An article at support.apple.com explains the problem:

If more than one user logs in to a Mac OS X Server from different client computers and with the same UID, they will be unable to save server-stored files using a Microsoft Office application after any of the users logs out. When a save is attempted, this alert will appear:

"There has been a network or file permission error. The network connection may be lost."

Workarounds

You can use one of these workarounds:
• Use a shared directory service instead so that every user logs in with their own unique ID.
• Don't share a server user—each client user should have a unique ID.
• Unmount the server volume before logging out of Mac OS X on the client computer.

Why does this occur?

Microsoft Office applications use a "safe save" that stores files in the TemporaryItems folder that's on the same volume as the file. With a shared file system, the path is:

/.TemporaryItems/folders. (local UID) /TemporaryItems.

However, when one of the users logs out of the local client, the "/.TemporaryItems/folders. (local UID)/TemporaryItems." directory is deleted, preventing any other currently-logged in users that are using the same UID from saving from Microsoft Office applications.

What the article does not fully explain is that this happens to users who log into their workstations using local accounts. In that case, regardless of how you log on to the server, the folder name in the TemporaryItems folder will use your local UID, which is very often 501 or 502, not your unique network UID.

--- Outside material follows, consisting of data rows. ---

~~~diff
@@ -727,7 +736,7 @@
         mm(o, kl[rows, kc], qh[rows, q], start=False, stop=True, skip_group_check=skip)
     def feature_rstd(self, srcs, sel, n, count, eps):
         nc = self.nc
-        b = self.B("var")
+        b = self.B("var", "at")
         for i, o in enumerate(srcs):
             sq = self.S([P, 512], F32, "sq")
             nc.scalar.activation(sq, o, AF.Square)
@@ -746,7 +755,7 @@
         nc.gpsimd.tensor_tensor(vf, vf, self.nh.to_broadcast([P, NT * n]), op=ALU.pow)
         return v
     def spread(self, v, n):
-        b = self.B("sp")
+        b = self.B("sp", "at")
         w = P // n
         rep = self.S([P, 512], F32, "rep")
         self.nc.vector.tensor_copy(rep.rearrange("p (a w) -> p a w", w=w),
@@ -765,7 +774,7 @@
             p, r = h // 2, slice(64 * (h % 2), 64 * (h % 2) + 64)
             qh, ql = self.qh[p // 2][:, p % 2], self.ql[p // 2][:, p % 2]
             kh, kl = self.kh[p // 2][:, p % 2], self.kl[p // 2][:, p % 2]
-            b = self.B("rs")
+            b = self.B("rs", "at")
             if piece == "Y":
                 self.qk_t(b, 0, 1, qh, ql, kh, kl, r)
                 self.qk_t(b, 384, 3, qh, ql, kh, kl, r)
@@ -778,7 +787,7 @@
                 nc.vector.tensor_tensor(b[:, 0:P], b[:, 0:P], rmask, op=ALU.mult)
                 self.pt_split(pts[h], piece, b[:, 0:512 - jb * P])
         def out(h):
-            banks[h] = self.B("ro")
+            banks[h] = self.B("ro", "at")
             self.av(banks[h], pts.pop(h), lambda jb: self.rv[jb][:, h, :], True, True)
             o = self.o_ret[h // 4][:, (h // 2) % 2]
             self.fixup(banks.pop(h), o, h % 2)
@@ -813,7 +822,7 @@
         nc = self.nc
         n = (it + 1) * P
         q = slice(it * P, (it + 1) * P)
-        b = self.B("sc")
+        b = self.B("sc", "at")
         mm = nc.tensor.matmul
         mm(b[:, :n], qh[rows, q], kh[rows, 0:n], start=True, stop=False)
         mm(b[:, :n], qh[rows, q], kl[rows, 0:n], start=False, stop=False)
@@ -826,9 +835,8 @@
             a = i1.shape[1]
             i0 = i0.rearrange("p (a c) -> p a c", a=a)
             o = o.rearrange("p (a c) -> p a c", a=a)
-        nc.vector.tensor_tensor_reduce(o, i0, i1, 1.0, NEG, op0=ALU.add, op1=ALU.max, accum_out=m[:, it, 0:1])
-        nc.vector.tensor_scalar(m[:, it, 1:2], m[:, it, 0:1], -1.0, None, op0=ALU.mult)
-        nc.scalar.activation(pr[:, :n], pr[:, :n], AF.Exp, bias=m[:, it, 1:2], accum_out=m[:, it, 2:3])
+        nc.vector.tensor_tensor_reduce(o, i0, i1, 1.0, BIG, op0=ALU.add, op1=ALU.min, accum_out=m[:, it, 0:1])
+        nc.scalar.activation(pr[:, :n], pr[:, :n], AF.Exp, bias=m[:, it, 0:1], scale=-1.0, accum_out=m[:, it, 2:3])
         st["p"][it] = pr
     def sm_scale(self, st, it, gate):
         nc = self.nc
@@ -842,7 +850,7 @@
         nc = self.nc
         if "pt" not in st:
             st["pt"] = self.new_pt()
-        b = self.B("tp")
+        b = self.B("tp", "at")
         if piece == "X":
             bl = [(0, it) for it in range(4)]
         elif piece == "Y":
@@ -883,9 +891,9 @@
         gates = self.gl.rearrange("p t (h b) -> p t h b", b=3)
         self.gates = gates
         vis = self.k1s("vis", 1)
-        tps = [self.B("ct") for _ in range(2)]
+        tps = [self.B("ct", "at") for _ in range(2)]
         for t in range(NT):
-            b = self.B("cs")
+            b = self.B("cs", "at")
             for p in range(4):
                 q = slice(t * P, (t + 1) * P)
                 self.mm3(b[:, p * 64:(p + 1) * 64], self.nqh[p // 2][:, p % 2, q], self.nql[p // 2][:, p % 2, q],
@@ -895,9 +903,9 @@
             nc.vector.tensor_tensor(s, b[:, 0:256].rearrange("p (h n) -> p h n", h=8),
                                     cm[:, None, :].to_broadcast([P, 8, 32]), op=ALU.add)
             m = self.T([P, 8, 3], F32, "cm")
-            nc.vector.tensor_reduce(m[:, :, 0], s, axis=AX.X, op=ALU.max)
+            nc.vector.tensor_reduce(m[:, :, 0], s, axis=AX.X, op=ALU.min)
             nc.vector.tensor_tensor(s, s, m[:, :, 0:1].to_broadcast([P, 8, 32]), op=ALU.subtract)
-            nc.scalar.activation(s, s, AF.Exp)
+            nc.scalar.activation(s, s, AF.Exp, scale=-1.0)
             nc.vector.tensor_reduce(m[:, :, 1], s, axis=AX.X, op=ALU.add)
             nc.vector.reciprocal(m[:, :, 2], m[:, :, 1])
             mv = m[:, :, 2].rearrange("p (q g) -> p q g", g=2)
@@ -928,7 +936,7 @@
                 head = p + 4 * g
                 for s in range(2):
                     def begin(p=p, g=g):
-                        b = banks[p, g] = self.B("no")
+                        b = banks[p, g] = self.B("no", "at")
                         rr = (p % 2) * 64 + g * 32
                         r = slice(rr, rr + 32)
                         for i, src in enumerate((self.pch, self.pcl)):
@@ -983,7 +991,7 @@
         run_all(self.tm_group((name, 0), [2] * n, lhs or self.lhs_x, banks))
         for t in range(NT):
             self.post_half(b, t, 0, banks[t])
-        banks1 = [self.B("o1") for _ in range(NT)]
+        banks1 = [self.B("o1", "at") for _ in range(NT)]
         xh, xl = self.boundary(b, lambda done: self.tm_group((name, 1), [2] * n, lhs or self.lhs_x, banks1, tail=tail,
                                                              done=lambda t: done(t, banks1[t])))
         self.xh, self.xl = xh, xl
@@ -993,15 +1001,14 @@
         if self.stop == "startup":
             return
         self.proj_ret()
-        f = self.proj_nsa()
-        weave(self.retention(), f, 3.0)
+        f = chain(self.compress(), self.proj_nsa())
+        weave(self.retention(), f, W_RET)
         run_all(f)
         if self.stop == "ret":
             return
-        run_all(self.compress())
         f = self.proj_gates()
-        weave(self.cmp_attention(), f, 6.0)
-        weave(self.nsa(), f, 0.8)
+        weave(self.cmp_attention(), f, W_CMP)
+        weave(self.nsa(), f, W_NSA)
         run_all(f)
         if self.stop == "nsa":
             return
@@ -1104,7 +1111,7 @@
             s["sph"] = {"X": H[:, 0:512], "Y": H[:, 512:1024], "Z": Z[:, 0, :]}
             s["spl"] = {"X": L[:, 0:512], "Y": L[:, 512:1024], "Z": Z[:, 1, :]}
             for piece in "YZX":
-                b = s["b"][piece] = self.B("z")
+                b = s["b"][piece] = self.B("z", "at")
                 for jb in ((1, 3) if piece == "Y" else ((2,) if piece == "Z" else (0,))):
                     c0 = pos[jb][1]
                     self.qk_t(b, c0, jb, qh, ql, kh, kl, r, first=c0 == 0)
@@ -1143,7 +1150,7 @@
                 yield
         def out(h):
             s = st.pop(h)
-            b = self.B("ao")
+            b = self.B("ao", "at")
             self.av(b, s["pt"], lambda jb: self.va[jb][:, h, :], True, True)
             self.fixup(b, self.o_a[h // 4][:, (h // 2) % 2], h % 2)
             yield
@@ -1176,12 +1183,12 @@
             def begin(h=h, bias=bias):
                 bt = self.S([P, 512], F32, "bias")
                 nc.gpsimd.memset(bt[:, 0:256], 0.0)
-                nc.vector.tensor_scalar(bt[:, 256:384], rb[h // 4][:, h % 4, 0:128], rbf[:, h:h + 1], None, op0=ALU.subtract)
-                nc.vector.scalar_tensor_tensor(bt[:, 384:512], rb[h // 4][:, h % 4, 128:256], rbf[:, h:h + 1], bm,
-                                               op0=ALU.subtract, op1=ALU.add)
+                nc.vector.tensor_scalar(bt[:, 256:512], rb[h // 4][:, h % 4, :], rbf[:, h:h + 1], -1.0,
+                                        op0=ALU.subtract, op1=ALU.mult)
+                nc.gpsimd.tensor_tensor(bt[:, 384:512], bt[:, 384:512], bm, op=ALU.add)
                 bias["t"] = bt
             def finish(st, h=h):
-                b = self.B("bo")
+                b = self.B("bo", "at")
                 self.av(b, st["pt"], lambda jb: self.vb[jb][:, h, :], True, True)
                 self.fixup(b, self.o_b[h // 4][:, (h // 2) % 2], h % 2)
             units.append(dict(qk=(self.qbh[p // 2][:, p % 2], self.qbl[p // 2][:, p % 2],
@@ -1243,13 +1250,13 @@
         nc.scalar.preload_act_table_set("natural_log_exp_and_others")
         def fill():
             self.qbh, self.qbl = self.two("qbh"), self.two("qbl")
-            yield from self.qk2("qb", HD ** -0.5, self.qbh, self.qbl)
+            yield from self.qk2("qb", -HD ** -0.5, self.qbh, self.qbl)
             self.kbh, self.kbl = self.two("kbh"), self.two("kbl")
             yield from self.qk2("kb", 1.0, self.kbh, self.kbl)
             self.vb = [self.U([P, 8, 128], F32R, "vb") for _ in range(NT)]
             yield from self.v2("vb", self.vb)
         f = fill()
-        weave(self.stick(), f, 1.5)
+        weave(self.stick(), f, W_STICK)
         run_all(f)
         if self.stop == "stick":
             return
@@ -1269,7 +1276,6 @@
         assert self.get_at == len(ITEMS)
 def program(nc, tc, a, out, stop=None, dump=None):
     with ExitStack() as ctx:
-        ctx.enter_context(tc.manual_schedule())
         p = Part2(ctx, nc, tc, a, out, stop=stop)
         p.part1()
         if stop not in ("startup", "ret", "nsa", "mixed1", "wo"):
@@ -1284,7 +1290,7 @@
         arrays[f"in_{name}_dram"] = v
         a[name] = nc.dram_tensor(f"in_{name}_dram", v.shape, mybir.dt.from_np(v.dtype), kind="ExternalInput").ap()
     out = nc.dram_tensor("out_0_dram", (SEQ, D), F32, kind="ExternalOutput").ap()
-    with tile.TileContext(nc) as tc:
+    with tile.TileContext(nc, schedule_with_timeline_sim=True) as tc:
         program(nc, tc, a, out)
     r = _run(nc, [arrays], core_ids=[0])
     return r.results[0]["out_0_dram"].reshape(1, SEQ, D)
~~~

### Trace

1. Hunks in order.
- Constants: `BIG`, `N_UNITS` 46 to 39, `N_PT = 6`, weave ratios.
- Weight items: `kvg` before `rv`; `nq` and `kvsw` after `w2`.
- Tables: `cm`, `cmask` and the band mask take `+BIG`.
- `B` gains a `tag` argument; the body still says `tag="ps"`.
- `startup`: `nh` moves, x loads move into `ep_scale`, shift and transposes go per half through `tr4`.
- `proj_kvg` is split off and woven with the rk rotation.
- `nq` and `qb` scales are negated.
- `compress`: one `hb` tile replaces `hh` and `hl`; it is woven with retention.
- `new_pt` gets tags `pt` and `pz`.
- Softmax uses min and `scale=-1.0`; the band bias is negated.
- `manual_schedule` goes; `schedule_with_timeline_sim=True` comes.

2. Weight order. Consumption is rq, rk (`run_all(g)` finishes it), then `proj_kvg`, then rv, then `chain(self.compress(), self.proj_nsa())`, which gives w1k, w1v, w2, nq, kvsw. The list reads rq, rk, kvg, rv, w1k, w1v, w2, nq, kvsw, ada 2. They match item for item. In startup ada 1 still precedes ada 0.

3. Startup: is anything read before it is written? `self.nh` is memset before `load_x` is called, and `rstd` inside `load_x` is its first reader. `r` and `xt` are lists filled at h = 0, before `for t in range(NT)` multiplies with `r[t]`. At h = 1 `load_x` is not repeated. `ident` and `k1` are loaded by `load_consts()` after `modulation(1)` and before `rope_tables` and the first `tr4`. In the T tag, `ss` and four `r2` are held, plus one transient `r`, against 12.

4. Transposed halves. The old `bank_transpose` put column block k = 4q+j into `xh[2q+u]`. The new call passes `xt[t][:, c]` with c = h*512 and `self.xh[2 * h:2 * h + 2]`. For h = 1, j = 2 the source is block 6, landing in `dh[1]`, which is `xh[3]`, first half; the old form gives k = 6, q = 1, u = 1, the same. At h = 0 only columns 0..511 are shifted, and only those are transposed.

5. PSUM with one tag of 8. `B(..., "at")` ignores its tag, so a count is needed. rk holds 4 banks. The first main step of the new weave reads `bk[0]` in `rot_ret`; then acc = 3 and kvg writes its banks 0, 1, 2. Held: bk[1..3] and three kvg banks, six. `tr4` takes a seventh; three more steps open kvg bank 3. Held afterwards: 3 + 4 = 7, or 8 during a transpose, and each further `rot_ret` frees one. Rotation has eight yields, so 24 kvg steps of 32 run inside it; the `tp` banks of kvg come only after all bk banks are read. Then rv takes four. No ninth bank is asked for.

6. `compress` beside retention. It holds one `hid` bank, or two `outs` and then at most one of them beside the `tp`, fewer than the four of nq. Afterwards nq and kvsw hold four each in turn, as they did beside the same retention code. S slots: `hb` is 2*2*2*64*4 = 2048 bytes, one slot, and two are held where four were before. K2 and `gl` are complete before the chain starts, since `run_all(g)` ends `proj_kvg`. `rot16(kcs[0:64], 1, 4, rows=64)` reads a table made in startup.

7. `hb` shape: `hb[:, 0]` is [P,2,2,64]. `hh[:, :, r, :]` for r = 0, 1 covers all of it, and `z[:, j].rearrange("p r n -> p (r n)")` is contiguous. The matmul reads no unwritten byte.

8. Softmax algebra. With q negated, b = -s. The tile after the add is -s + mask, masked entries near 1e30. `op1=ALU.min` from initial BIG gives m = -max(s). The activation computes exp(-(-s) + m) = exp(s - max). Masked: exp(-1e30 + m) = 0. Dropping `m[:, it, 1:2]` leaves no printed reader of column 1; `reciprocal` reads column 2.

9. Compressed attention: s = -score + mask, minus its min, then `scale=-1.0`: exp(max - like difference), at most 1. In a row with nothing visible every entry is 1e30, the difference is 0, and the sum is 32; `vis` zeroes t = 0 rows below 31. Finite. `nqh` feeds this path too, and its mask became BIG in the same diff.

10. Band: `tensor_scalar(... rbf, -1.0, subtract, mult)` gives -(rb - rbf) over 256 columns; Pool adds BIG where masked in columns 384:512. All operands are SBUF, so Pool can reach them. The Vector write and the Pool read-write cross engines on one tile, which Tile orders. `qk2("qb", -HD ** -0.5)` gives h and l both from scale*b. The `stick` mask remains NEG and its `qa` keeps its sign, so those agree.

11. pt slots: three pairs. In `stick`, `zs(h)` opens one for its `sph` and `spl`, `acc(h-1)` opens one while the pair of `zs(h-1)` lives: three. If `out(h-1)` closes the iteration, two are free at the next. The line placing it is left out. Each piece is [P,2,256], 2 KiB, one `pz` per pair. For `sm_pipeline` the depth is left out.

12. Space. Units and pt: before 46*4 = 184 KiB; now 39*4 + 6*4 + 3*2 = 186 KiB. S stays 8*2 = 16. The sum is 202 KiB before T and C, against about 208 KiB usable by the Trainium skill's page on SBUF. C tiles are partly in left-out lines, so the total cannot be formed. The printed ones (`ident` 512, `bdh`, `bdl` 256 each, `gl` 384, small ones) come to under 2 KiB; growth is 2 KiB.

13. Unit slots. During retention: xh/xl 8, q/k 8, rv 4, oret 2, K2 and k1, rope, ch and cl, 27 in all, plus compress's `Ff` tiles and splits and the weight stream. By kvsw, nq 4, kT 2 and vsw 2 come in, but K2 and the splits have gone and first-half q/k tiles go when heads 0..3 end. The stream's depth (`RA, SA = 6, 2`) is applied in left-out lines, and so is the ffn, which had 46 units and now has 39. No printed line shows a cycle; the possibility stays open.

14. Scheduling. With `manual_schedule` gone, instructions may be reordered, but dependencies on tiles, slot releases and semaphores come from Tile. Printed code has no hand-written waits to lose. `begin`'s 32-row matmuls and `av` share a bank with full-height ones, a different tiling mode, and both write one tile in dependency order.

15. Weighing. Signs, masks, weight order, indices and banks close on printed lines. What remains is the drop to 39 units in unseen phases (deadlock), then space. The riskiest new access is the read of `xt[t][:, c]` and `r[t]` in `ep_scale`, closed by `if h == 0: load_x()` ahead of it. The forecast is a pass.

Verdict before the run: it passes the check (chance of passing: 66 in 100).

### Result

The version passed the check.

Further, the first two workarounds are not 100% accurate — the trigger is not how you log into the server or whether you have a shared directory service, it is how you log onto your workstation. If you log into your workstation using a network account (i.e. where your home directory is on the server) the problem does not arise. Network accounts can have performance issues running MS Office applications, though, because your cache files are being saved to a server, rather than locally. Moreover, while network accounts may be configured to redirect cache files to the users local hard drive, MS applications do not play well with those measures.

Two measures that do seem to deal with these obstacles are:
• using OS X server mobile network accounts;
• setting up network user accounts that are defined to have home folders located at /Users/ (i.e. on the user's local drive).

A final workaround is, when this problem arises, quit Word, saving the file to your local hard drive, and launch Word again. You will thereafter be able to save normally (for a while, anyway).